(Records contained in a dataset)
____
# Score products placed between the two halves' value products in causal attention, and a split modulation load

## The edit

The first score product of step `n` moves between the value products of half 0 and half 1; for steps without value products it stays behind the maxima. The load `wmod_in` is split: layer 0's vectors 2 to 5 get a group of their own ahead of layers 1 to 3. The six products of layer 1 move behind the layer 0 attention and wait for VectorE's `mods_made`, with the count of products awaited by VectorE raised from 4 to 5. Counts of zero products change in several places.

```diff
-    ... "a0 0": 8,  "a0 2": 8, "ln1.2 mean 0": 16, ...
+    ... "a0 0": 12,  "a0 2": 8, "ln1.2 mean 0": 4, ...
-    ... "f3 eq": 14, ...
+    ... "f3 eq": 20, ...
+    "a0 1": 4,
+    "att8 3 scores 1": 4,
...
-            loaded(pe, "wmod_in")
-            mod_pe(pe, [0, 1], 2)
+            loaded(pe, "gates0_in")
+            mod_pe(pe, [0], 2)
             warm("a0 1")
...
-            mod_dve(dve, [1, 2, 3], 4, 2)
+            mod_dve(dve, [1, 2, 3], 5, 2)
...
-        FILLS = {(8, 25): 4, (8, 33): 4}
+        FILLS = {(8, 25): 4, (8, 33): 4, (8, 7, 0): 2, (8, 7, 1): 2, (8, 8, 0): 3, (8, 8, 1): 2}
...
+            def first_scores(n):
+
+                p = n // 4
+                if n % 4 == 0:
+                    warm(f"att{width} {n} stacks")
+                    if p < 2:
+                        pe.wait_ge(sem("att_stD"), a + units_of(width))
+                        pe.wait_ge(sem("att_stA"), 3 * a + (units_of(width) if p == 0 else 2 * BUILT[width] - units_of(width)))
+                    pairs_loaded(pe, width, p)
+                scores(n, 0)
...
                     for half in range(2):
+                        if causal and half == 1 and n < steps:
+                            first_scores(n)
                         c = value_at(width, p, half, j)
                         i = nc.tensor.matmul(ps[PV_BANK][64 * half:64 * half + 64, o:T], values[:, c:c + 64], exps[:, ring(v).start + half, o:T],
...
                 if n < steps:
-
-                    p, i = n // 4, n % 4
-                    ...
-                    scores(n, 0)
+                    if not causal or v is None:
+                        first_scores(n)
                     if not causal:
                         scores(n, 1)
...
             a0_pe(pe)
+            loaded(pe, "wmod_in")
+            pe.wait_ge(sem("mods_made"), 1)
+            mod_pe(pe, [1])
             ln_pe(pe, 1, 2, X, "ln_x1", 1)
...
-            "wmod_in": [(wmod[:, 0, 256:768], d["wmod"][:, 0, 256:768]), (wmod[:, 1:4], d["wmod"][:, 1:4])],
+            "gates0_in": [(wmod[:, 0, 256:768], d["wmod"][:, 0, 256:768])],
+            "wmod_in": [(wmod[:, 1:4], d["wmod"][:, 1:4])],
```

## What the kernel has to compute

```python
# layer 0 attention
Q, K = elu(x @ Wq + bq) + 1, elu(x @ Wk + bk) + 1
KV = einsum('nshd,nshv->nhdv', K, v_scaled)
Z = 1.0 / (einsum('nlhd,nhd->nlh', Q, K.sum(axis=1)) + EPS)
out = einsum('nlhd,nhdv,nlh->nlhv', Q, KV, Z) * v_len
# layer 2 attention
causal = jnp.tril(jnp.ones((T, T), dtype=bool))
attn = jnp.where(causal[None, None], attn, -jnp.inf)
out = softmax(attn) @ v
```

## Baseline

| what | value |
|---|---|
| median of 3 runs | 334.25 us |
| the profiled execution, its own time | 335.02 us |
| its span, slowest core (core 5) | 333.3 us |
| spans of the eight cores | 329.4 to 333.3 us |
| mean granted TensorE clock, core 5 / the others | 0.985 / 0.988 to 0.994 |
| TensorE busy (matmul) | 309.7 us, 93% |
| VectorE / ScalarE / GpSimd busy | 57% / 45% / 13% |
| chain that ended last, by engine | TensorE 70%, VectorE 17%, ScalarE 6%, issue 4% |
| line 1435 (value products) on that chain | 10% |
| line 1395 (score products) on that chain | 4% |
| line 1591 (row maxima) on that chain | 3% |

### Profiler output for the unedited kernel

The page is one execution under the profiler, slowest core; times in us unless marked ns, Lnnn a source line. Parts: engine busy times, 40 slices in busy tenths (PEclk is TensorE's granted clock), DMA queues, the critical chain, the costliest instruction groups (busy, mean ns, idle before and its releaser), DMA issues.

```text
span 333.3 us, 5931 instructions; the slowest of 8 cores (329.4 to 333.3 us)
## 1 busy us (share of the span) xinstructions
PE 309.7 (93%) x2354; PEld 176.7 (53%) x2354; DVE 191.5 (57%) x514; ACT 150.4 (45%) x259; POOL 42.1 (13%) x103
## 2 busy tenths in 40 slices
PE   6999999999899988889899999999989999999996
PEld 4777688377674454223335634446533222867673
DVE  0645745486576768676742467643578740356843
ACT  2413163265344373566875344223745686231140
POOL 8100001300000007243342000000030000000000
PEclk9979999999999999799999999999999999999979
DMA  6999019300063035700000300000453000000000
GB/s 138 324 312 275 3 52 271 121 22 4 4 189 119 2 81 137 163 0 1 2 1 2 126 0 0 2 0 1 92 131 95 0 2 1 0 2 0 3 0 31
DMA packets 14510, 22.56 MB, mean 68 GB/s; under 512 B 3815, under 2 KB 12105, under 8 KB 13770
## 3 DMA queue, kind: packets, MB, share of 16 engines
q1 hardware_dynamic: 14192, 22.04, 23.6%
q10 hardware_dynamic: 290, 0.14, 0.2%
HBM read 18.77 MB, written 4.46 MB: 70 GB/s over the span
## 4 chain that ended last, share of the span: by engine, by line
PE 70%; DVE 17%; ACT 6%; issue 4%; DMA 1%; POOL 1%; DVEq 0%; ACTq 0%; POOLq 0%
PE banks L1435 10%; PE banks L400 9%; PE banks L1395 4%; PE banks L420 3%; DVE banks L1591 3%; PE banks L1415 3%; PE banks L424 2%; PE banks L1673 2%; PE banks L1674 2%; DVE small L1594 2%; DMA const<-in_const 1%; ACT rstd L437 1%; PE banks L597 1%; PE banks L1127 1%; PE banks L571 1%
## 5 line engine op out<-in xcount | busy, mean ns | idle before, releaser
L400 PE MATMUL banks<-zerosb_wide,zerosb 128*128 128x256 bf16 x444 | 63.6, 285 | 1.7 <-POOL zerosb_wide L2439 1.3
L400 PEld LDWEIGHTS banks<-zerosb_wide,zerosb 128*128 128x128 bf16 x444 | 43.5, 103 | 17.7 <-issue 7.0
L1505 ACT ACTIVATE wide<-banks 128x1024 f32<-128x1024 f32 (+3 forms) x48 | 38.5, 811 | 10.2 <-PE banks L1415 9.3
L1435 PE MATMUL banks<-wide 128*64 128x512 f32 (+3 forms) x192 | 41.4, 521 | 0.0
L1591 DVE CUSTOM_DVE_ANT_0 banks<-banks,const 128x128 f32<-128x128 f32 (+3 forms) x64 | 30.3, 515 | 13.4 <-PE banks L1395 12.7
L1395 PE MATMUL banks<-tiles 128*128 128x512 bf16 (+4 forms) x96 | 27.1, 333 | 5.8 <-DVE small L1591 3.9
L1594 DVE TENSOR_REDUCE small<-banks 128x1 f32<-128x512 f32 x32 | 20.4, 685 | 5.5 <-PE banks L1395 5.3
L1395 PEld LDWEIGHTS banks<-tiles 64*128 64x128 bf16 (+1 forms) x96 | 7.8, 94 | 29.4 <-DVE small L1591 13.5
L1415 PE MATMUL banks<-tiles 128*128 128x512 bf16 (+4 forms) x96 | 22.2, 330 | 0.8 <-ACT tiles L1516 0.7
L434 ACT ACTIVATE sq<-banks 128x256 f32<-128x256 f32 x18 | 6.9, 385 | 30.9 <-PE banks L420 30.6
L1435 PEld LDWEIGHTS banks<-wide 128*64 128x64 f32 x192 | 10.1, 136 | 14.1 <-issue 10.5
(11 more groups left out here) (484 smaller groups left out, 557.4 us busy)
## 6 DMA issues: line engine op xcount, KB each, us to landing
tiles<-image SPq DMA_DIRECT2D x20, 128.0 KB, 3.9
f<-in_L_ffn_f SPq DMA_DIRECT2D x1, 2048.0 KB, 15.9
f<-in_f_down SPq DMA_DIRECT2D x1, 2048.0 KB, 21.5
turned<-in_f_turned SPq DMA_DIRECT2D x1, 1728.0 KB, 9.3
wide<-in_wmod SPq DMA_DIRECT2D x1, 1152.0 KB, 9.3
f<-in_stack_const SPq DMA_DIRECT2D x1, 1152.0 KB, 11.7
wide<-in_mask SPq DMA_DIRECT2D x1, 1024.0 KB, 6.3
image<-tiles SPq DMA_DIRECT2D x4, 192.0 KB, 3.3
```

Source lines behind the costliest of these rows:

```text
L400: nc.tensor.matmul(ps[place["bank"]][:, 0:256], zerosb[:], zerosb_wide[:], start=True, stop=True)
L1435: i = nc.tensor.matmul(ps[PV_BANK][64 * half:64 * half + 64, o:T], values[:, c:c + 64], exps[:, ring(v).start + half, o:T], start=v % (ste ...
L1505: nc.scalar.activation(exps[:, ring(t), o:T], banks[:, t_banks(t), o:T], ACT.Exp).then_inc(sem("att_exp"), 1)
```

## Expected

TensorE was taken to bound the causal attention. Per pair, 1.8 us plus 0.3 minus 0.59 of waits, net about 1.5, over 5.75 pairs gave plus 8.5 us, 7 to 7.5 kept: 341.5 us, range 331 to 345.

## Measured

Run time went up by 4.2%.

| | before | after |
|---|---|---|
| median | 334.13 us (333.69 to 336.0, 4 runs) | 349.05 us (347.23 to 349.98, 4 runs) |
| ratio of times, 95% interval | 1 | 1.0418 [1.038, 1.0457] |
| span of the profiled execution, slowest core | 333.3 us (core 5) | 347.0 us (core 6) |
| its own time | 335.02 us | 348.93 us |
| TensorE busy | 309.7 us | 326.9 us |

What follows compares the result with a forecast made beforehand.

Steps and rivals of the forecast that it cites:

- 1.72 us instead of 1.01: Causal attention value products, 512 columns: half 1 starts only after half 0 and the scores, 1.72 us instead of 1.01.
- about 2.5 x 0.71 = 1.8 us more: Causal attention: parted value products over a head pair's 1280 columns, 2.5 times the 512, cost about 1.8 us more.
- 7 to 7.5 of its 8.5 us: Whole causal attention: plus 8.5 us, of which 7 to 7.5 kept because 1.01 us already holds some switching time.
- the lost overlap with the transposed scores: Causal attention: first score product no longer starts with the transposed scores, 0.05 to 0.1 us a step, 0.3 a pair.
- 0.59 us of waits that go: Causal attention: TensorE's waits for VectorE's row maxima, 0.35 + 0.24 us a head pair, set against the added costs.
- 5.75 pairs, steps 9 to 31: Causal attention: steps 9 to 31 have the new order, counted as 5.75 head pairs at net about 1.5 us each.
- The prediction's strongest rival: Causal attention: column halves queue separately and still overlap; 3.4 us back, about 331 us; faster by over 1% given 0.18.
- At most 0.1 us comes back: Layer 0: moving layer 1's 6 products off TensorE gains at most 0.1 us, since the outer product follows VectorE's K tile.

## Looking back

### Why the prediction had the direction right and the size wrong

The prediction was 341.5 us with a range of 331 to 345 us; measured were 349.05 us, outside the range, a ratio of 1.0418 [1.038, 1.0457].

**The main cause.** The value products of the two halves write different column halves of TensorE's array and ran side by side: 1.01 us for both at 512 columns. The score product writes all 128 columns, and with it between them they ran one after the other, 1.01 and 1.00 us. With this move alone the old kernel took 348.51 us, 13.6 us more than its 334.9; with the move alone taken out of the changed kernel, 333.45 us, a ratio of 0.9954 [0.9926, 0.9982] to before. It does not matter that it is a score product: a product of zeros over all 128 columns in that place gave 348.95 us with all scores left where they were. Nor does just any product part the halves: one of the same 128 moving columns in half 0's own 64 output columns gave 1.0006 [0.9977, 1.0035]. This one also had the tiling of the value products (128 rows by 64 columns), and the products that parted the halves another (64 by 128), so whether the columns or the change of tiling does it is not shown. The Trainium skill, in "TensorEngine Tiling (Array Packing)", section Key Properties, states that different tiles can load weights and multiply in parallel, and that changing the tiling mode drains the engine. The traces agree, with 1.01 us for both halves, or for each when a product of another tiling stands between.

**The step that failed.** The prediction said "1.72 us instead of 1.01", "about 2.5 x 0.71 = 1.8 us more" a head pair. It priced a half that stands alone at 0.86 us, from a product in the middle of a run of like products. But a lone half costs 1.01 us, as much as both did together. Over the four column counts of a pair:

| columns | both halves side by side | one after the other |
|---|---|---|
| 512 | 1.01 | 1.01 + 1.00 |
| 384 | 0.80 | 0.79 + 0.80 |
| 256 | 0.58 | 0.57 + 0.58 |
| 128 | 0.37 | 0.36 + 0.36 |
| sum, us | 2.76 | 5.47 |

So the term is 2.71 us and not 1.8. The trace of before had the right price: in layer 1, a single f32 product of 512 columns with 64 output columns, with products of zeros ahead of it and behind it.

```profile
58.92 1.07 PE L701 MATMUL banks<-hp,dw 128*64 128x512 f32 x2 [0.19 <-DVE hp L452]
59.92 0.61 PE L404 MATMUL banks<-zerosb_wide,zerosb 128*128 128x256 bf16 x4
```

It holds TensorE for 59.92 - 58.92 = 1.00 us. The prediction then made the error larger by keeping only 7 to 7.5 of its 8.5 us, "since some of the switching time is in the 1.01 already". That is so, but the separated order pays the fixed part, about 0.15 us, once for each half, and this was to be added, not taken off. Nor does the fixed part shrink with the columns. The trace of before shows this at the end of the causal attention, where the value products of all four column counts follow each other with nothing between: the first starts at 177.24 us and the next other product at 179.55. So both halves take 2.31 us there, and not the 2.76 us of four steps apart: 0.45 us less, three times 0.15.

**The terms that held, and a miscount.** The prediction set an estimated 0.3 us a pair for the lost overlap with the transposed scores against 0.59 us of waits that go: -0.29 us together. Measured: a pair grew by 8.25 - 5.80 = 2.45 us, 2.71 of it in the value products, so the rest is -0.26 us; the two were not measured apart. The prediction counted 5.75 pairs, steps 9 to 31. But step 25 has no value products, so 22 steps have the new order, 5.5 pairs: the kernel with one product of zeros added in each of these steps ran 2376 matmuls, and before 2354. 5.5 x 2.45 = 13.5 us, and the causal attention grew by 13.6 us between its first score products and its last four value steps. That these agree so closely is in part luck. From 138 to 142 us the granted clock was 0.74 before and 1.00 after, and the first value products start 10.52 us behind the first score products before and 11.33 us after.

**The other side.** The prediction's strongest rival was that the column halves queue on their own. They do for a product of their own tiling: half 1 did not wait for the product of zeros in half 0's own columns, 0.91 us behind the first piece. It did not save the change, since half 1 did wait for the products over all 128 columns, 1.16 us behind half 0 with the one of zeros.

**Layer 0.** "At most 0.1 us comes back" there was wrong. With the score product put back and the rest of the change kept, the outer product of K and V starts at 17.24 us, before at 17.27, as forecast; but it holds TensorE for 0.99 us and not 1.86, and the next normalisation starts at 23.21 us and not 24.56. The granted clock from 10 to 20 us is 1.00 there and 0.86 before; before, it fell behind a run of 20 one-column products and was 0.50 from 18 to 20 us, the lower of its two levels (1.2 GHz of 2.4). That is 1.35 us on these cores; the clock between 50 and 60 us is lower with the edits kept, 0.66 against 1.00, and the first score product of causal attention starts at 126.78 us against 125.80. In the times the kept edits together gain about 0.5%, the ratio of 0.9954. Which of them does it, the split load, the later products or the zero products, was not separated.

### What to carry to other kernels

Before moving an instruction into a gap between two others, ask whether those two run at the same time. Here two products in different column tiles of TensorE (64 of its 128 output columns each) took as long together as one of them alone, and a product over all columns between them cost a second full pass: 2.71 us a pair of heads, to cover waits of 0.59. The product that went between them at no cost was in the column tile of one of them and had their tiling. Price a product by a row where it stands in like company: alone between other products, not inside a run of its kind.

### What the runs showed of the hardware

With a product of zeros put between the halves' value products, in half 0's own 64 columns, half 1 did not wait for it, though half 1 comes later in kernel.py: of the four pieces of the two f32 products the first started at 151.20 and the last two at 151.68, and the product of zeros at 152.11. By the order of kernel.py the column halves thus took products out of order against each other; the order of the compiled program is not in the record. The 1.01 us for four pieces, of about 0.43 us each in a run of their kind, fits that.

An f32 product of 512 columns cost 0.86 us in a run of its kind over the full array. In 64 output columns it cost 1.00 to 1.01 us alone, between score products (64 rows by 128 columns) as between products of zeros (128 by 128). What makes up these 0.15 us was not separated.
____
> _Brief_: Across all the records above, find each line with "median" in it and copy it.

> _Output of the exercise_:
| median of 3 runs | 334.25 us |
| median | 334.13 us (333.69 to 336.0, 4 runs) | 349.05 us (347.23 to 349.98, 4 runs) |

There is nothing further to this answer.